The Formula (And Why It Looks Weird)
The population standard deviation formula is:
σ = √[Σ(xi - μ)² / N]
Here's what each part means:
- σ = standard deviation
- xi = each individual value
- μ = the mean
- Σ = sum everything
- N = number of values
You subtract the mean from each value, square the result, add them all up, divide by how many values you have, then take the square root. The squaring step removes negatives (a value 5 below the mean contributes the same as one 5 above the mean). The square root at the end brings the units back to the original scale.
The sample standard deviation formula is identical except you use N-1 instead of N.
Step-by-Step Calculation
Let's calculate the standard deviation for this dataset: 2, 4, 4, 4, 5, 5, 7, 9
Step 1: Find the Mean
Add everything up and divide by how many numbers you have.
(2 + 4 + 4 + 4 + 5 + 5 + 7 + 9) / 8 = 40 / 8 = 5
Step 2: Subtract the Mean from Each Value
2 - 5 = -3
4 - 5 = -1
4 - 5 = -1
4 - 5 = -1
5 - 5 = 0
5 - 5 = 0
7 - 5 = 2
9 - 5 = 4
Step 3: Square Each Result
9, 1, 1, 1, 0, 0, 4, 16
Step 4: Add the Squared Values
9 + 1 + 1 + 1 + 0 + 0 + 4 + 16 = 32
Step 5: Divide by N (or N-1 for a sample)
Assuming this is the full population: 32 / 8 = 4
Step 6: Take the Square Root
√4 = 2
The standard deviation is 2.
What the Numbers Actually Mean
A standard deviation of 2 on its own tells you nothing. You need context.

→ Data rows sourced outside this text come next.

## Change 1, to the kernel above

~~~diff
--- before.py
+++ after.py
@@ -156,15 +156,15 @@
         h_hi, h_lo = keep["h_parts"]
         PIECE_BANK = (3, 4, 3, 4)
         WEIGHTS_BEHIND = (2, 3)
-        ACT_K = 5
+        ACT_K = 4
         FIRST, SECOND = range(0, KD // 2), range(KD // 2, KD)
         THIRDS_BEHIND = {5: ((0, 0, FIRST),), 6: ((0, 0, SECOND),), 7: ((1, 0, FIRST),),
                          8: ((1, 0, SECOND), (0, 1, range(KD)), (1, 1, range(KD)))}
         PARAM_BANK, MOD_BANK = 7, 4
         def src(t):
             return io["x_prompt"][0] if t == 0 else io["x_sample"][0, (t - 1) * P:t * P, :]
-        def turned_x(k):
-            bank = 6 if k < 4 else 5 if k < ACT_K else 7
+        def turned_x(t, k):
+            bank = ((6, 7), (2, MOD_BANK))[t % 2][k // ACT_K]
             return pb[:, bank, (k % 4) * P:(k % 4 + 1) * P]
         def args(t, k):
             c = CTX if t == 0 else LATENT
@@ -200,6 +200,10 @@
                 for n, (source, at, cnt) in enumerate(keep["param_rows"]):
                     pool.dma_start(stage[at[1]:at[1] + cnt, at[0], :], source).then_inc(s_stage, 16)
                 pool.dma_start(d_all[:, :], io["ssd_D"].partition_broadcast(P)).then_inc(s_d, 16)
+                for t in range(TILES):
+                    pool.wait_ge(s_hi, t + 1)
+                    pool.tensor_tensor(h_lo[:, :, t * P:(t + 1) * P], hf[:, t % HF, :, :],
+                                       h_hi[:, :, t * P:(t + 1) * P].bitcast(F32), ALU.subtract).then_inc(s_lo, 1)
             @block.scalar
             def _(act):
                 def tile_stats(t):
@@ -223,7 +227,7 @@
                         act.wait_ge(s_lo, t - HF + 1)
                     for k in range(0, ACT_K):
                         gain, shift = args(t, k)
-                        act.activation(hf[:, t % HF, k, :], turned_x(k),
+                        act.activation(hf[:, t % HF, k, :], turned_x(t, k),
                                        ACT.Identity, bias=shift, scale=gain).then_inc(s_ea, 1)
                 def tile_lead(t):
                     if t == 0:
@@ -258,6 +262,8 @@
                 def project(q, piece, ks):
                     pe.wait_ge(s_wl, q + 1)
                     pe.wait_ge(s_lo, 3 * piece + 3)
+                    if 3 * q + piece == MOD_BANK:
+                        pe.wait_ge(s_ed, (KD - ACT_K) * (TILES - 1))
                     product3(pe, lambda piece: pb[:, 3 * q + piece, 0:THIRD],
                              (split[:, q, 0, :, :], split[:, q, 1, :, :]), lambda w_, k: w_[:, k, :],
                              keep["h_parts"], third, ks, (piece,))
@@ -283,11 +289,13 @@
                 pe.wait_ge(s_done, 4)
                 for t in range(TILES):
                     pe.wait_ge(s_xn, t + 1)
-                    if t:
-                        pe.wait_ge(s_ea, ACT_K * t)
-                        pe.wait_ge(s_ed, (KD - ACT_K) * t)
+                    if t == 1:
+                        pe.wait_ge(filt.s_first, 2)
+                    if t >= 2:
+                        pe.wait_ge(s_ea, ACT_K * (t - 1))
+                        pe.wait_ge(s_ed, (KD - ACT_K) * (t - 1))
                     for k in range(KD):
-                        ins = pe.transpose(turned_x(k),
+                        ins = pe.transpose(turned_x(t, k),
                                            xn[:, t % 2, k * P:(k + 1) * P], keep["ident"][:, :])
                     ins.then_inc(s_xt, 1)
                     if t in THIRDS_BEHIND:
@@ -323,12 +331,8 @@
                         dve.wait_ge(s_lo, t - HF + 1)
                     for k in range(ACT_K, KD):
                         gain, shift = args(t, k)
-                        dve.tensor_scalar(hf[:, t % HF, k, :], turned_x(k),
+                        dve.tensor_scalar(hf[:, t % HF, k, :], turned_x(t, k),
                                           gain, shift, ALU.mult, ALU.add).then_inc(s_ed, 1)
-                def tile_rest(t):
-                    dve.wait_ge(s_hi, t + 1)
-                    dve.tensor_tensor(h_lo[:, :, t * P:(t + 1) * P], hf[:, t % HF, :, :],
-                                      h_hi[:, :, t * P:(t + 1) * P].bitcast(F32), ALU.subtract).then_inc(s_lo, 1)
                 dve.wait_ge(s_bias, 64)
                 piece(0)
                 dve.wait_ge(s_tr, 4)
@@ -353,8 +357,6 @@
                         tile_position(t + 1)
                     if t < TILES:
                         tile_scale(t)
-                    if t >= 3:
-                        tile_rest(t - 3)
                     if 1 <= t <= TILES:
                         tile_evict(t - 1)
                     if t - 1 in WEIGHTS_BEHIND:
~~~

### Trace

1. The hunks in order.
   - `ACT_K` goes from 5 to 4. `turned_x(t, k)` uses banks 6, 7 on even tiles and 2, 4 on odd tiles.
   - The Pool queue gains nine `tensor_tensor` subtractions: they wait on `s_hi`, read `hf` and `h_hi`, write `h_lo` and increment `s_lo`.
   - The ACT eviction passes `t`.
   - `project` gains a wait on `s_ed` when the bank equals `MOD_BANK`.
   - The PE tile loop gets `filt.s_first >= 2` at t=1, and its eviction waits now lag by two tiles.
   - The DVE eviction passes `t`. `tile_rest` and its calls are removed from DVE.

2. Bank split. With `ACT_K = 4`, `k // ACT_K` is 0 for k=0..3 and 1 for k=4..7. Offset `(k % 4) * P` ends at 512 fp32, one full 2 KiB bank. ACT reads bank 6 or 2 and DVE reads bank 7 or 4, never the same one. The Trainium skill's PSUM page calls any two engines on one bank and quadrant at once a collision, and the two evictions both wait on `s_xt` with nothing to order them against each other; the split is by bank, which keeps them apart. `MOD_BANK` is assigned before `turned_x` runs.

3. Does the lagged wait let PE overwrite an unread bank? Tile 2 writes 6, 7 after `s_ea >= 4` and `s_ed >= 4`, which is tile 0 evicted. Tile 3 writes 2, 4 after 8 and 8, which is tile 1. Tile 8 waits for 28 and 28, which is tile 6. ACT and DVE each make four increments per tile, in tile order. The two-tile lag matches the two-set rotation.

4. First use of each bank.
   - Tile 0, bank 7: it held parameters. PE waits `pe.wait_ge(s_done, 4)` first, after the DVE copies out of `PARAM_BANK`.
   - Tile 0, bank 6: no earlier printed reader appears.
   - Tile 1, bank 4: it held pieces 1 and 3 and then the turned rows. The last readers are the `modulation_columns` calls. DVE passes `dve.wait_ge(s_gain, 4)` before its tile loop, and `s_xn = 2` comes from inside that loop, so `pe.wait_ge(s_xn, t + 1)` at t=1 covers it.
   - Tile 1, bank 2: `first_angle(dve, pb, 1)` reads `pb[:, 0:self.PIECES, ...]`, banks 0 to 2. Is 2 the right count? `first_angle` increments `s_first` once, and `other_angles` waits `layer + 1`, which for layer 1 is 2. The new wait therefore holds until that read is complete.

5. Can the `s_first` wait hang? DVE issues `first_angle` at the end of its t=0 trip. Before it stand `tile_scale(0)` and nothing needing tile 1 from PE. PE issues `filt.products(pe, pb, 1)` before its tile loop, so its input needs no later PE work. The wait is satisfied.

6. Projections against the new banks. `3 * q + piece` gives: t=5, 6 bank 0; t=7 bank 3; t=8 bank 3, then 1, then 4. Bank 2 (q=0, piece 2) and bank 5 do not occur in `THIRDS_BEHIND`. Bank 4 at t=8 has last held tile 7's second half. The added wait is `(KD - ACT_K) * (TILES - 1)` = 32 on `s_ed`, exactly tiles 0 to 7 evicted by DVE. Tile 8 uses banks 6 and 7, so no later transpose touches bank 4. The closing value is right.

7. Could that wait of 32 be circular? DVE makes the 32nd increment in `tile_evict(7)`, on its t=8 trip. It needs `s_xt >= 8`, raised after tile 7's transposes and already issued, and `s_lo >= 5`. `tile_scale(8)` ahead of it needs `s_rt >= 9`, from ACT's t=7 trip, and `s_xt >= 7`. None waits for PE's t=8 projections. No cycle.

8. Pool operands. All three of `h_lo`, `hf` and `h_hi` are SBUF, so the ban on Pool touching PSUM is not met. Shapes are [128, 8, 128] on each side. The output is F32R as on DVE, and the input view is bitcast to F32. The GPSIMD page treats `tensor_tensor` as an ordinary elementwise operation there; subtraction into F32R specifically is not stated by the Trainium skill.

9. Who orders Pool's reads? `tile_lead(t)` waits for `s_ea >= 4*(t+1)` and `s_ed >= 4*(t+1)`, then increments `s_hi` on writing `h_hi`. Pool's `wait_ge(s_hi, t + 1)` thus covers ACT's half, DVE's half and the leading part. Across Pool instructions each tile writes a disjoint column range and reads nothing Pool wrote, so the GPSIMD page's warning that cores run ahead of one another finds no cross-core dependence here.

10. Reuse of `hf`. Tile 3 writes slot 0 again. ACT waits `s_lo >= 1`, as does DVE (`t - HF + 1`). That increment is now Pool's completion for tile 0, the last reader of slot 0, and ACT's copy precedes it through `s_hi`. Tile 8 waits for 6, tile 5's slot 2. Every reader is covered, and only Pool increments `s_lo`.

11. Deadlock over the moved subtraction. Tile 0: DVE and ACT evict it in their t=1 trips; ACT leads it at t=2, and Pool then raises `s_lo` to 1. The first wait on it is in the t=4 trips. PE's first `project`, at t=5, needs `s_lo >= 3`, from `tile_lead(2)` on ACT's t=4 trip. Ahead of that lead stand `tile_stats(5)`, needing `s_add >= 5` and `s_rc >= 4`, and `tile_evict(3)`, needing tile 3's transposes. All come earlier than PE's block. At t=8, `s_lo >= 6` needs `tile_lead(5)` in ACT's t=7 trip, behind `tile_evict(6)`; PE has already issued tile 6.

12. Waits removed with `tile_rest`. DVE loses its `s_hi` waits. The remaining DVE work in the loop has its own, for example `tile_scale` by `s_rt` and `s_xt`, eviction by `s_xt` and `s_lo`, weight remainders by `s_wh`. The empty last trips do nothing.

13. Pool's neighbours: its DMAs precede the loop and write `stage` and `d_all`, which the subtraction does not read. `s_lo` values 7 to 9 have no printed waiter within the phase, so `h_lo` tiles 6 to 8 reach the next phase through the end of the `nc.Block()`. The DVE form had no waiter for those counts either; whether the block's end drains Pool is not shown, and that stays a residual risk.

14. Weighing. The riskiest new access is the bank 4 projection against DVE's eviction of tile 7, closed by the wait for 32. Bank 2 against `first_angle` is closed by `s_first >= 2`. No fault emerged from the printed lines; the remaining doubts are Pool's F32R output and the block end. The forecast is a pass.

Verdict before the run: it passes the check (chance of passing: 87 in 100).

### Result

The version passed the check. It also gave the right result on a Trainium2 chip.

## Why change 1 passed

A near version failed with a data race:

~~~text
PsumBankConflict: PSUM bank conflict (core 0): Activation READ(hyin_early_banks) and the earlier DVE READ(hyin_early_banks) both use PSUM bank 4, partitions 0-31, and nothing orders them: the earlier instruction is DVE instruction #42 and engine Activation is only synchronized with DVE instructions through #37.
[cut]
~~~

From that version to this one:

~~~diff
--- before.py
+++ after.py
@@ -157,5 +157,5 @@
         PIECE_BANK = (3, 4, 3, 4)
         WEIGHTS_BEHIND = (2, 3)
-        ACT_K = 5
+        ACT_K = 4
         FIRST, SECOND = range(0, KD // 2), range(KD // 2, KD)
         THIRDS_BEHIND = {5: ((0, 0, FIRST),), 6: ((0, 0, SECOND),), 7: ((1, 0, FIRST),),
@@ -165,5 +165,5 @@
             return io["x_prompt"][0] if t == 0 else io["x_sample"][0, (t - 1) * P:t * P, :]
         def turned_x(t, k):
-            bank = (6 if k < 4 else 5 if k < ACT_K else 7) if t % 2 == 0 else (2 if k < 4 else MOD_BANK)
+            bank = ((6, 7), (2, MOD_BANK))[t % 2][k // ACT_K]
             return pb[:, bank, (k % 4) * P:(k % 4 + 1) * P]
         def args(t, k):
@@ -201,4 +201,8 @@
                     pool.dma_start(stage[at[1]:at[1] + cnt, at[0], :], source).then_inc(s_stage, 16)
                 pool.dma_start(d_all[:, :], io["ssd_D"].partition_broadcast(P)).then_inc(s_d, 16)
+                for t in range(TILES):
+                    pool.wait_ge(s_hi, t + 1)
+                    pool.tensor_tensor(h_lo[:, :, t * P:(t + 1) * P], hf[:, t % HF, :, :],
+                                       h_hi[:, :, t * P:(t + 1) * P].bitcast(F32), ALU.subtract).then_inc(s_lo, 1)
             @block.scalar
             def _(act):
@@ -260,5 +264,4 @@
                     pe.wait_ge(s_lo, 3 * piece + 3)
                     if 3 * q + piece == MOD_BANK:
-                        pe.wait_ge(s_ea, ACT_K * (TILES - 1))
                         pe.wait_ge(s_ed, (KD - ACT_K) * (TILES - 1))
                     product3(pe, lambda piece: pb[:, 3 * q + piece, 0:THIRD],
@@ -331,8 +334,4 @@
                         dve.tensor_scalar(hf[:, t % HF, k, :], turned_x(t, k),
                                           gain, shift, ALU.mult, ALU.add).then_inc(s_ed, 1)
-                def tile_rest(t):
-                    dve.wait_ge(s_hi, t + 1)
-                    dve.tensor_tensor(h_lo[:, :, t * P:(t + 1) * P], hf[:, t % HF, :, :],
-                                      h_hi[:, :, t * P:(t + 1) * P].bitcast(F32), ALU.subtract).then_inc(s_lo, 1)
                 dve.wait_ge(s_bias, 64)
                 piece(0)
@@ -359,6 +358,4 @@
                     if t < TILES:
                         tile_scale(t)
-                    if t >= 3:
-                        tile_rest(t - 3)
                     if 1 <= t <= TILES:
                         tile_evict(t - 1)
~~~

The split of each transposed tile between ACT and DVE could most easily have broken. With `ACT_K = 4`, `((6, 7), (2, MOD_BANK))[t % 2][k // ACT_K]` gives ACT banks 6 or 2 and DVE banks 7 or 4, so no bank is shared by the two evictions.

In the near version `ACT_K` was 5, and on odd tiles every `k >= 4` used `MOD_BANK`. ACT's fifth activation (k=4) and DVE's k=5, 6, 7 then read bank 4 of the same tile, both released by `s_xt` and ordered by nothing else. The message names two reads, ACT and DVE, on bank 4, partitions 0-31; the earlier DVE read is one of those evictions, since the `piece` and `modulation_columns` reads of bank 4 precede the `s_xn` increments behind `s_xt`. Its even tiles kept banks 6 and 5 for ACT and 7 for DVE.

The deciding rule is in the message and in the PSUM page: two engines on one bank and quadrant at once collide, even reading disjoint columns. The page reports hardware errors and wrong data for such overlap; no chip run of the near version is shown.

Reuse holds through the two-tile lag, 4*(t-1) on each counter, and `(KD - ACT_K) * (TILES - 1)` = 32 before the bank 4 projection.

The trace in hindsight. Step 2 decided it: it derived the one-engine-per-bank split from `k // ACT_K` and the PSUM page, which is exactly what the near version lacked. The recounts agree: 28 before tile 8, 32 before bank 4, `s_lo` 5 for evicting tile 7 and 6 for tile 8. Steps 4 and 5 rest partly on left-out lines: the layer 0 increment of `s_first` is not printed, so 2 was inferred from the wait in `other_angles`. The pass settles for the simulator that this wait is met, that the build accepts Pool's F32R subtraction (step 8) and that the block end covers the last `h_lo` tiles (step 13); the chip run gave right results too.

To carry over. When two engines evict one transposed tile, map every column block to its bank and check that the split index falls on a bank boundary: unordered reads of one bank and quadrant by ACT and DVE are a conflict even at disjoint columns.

In a normal distribution (bell curve), roughly 68% of data falls within one standard deviation of the mean. About 95% falls within two standard deviations. About 99.7% falls within three.
Using our example: mean is 5, standard deviation is 2. So roughly 68% of values are between 3 and 7.
This is where standard deviation becomes practical. It lets you predict where most values will land.
Population vs Sample: When to Use Which
| Situation | Use | Divide By |
|---|---|---|
| You have every data point (entire population) | Population SD | N |
| You're working with a sample to estimate a larger population | Sample SD | N-1 |
| Quality control on all products made | Population SD | N |
| Surveying 500 people to estimate opinions of millions | Sample SD | N-1 |
Most business and research situations involve samples. You're measuring a subset to make inferences about a larger group.
Common Mistakes to Avoid
Using population formula on samples. This underestimates variability. Your standard deviation will be artificially small.
Confusing standard deviation with variance. Variance is the standard deviation squared. It's the intermediate step before you take the square root. Standard deviation is in the same units as your data; variance is in squared units.
Forgetting that standard deviation measures spread around the mean. If your data isn't centered around a meaningful average, standard deviation won't tell you much.
Assuming all data follows a normal distribution. Standard deviation assumes a bell curve. If your data is heavily skewed or has outliers, the 68-95-99.7 rule doesn't apply.
How to Calculate in Excel or Google Sheets
You don't need to do this by hand. Excel has built-in functions.
- =STDEV.P(range) — population standard deviation
- =STDEV.S(range) — sample standard deviation
Select your data range, pick the right function, done. The P version divides by N. The S version divides by N-1.
How to Calculate in Python
Python's numpy library makes this trivial:
import numpy as np
data = [2, 4, 4, 4, 5, 5, 7, 9]
np.std(data) # population SD
np.std(data, ddof=1) # sample SD (ddof=1 uses N-1)
When Standard Deviation Is Useless
Standard deviation fails in several common situations:
- Highly skewed data — outliers and asymmetric distributions distort it
- Data with natural boundaries — test scores from 0-100, ratings from 1-5
- Small samples — with fewer than about 30 data points, standard deviation becomes unreliable
- Non-continuous data — counts, categories, binary outcomes
In these cases, use the interquartile range, median absolute deviation, or other robust measures instead.
Quick Reference
| What You Have | Formula | In Excel |
|---|---|---|
| All data points | √[Σ(x-μ)² / N] | =STDEV.P() |
| A sample | √[Σ(x-x̄)² / (N-1)] | =STDEV.S() |
Standard deviation is a tool. Like any tool, it works well in the right situation and poorly in the wrong one. Know when to use it.